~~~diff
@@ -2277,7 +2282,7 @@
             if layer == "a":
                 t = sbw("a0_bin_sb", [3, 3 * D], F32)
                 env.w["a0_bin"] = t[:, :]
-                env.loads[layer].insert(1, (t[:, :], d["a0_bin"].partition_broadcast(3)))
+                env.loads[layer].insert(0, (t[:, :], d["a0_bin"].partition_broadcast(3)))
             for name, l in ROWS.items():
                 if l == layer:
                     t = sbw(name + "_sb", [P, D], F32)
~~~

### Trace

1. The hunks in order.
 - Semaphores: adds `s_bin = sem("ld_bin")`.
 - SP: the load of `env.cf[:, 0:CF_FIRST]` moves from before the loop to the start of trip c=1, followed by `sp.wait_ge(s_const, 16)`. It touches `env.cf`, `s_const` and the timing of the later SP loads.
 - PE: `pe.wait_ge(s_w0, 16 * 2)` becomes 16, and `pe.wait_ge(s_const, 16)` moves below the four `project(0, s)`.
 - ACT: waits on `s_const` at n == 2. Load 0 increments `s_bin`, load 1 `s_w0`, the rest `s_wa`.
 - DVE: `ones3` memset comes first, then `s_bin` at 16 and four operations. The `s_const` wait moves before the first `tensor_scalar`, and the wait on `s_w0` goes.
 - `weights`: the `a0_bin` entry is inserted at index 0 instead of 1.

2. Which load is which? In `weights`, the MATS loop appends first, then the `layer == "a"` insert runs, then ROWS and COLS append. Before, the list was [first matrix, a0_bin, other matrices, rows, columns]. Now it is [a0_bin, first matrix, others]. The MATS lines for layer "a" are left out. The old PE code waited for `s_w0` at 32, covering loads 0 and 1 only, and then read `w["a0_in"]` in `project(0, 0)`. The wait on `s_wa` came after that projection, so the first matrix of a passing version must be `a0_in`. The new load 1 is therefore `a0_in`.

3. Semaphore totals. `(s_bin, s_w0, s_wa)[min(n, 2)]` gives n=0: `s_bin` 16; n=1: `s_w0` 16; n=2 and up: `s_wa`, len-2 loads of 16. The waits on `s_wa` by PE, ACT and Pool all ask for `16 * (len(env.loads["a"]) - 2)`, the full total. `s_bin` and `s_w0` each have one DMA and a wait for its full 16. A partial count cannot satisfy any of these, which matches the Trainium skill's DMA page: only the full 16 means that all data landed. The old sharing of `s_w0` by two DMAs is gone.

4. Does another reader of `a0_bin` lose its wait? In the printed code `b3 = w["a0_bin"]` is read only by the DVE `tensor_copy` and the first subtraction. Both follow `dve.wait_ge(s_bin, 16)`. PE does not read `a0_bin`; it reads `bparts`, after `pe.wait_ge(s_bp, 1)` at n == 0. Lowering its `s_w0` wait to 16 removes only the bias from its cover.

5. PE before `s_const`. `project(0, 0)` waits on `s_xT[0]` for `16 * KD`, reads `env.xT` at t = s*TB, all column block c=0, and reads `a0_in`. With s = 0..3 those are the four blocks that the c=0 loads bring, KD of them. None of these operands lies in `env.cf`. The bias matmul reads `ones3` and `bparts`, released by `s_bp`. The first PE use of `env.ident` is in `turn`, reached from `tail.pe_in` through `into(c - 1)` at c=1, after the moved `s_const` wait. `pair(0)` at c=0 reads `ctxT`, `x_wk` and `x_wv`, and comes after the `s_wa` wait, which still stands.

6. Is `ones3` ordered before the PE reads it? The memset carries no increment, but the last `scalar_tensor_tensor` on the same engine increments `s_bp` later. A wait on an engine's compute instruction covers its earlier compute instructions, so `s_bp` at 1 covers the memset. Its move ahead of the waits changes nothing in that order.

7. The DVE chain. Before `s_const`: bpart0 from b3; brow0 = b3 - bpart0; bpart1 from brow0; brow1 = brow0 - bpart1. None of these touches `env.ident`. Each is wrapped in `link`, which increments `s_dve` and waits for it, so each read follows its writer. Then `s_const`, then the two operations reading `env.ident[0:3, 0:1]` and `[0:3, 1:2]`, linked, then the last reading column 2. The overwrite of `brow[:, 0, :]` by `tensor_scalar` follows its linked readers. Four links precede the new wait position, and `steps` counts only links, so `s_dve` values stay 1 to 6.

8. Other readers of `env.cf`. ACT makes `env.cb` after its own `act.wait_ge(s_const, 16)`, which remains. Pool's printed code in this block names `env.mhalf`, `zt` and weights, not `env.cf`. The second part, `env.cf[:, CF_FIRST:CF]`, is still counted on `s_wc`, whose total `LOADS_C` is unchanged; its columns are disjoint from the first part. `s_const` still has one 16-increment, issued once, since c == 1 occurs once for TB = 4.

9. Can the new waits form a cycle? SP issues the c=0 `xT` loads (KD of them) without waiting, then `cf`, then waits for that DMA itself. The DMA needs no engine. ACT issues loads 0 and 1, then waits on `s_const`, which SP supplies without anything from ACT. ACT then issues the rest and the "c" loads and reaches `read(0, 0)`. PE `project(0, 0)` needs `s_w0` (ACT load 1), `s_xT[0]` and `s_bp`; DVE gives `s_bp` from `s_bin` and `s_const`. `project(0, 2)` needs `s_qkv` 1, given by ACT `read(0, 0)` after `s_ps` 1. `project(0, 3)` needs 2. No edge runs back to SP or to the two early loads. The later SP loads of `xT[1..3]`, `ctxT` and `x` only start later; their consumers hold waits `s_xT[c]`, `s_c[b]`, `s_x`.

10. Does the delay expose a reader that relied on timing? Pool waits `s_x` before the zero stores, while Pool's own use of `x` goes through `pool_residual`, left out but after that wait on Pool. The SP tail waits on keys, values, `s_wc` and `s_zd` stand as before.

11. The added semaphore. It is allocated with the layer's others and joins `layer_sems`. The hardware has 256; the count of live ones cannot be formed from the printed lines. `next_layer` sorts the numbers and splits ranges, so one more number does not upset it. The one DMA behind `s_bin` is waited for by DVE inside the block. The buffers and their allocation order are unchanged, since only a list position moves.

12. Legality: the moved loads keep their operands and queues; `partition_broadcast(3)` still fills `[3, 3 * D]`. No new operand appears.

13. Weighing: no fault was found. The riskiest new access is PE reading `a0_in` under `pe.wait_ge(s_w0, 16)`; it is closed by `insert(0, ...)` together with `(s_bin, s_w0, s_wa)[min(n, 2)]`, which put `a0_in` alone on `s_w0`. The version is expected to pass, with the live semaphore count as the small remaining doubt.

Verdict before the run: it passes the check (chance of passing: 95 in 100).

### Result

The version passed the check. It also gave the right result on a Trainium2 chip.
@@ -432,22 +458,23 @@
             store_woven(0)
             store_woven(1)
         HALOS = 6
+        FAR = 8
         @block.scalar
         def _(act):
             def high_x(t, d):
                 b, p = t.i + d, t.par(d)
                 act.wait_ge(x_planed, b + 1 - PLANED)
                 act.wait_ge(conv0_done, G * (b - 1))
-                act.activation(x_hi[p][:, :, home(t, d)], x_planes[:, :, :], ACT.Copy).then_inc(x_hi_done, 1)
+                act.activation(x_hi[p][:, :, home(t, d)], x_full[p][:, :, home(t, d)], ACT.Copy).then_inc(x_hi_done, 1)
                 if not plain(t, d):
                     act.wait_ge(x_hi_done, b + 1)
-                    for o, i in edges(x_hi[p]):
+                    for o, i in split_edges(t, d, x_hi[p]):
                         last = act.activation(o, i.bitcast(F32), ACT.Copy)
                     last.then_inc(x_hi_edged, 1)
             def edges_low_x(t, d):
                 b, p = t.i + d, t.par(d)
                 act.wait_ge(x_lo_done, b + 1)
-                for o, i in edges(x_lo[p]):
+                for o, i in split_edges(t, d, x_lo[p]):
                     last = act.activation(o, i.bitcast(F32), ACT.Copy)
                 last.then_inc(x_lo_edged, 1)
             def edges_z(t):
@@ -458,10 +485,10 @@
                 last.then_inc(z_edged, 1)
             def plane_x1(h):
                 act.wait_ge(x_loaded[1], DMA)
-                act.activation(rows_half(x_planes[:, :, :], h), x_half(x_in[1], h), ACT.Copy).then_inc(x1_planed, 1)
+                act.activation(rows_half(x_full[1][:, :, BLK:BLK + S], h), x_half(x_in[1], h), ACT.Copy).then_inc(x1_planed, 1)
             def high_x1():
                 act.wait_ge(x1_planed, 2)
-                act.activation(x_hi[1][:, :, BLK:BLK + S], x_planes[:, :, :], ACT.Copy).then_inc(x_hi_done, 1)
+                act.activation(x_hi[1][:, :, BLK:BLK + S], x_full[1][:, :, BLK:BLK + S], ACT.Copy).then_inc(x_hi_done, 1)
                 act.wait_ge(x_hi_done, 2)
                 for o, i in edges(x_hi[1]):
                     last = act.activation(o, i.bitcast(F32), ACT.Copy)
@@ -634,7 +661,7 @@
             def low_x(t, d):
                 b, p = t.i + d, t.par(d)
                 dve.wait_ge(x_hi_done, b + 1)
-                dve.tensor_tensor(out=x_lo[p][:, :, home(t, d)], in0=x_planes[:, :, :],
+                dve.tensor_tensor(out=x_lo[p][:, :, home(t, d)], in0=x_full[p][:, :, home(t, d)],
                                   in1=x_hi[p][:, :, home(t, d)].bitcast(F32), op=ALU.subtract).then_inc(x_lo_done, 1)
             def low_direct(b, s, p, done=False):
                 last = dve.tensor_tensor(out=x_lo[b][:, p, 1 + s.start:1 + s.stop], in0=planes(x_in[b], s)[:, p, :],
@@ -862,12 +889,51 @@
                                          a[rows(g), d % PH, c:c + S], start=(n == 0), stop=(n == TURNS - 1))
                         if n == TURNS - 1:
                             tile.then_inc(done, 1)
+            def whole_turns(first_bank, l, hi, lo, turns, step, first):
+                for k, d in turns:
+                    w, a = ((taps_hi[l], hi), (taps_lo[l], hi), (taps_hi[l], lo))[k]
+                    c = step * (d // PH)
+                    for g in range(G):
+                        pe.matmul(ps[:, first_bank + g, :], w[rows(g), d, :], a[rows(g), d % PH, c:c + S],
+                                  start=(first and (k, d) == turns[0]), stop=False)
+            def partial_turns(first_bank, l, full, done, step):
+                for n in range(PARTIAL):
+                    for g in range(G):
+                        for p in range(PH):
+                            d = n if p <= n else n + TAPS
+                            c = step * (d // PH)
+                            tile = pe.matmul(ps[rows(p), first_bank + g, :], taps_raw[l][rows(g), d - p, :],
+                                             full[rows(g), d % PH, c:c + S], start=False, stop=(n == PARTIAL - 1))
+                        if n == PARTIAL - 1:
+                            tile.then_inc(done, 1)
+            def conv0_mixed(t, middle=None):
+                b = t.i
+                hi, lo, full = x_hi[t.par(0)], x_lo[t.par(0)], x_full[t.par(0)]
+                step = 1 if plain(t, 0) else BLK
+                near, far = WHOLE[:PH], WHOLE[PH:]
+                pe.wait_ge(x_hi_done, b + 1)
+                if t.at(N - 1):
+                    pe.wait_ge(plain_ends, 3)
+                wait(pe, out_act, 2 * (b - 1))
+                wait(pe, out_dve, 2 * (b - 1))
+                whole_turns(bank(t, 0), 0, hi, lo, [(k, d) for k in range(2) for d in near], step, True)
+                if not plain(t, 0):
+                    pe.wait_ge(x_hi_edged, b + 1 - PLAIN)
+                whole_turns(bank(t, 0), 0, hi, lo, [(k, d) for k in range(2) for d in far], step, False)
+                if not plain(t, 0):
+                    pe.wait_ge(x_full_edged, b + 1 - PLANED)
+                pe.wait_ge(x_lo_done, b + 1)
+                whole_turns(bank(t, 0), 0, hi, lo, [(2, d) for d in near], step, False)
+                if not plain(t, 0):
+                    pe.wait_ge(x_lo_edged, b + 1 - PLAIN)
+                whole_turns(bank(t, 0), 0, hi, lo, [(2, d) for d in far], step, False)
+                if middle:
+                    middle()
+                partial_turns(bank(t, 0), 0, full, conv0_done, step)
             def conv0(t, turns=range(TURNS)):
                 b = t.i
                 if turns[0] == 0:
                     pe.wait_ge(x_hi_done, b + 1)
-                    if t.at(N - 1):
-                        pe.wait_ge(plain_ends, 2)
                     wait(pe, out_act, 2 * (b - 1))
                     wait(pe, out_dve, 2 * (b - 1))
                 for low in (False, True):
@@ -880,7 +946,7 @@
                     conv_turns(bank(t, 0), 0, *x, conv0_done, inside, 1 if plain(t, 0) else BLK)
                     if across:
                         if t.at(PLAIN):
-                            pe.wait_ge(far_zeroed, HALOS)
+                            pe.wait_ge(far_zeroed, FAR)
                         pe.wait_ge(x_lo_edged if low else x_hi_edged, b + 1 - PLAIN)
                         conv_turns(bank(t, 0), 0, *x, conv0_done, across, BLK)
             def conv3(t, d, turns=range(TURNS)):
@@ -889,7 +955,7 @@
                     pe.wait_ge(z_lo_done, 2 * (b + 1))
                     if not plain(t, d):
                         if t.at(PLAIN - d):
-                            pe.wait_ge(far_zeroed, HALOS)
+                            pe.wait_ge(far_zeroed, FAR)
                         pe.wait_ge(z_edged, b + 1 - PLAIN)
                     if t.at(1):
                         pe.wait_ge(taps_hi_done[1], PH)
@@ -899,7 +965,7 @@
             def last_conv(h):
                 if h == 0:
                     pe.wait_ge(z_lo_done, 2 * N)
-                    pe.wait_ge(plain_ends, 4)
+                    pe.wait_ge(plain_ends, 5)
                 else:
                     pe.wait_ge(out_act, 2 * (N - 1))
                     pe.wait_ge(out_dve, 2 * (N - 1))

──────────────────────────────

Exercise directions:
Reproduce every line of the material above that has the string "lines".

Result for this exercise:
2. Which load is which? In `weights`, the MATS loop appends first, then the `layer == "a"` insert runs, then ROWS and COLS append. Before, the list was [first matrix, a0_bin, other matrices, rows, columns]. Now it is [a0_bin, first matrix, others]. The MATS lines for layer "a" are left out. The old PE code waited for `s_w0` at 32, covering loads 0 and 1 only, and then read `w["a0_in"]` in `project(0, 0)`. The wait on `s_wa` came after that projection, so the first matrix of a passing version must be `a0_in`. The new load 1 is therefore `a0_in`.
11. The added semaphore. It is allocated with the layer's others and joins `layer_sems`. The hardware has 256; the count of live ones cannot be formed from the printed lines. `next_layer` sorts the numbers and splits ranges, so one more number does not upset it. The one DMA behind `s_bin` is waited for by DVE inside the block. The buffers and their allocation order are unchanged, since only a list position moves.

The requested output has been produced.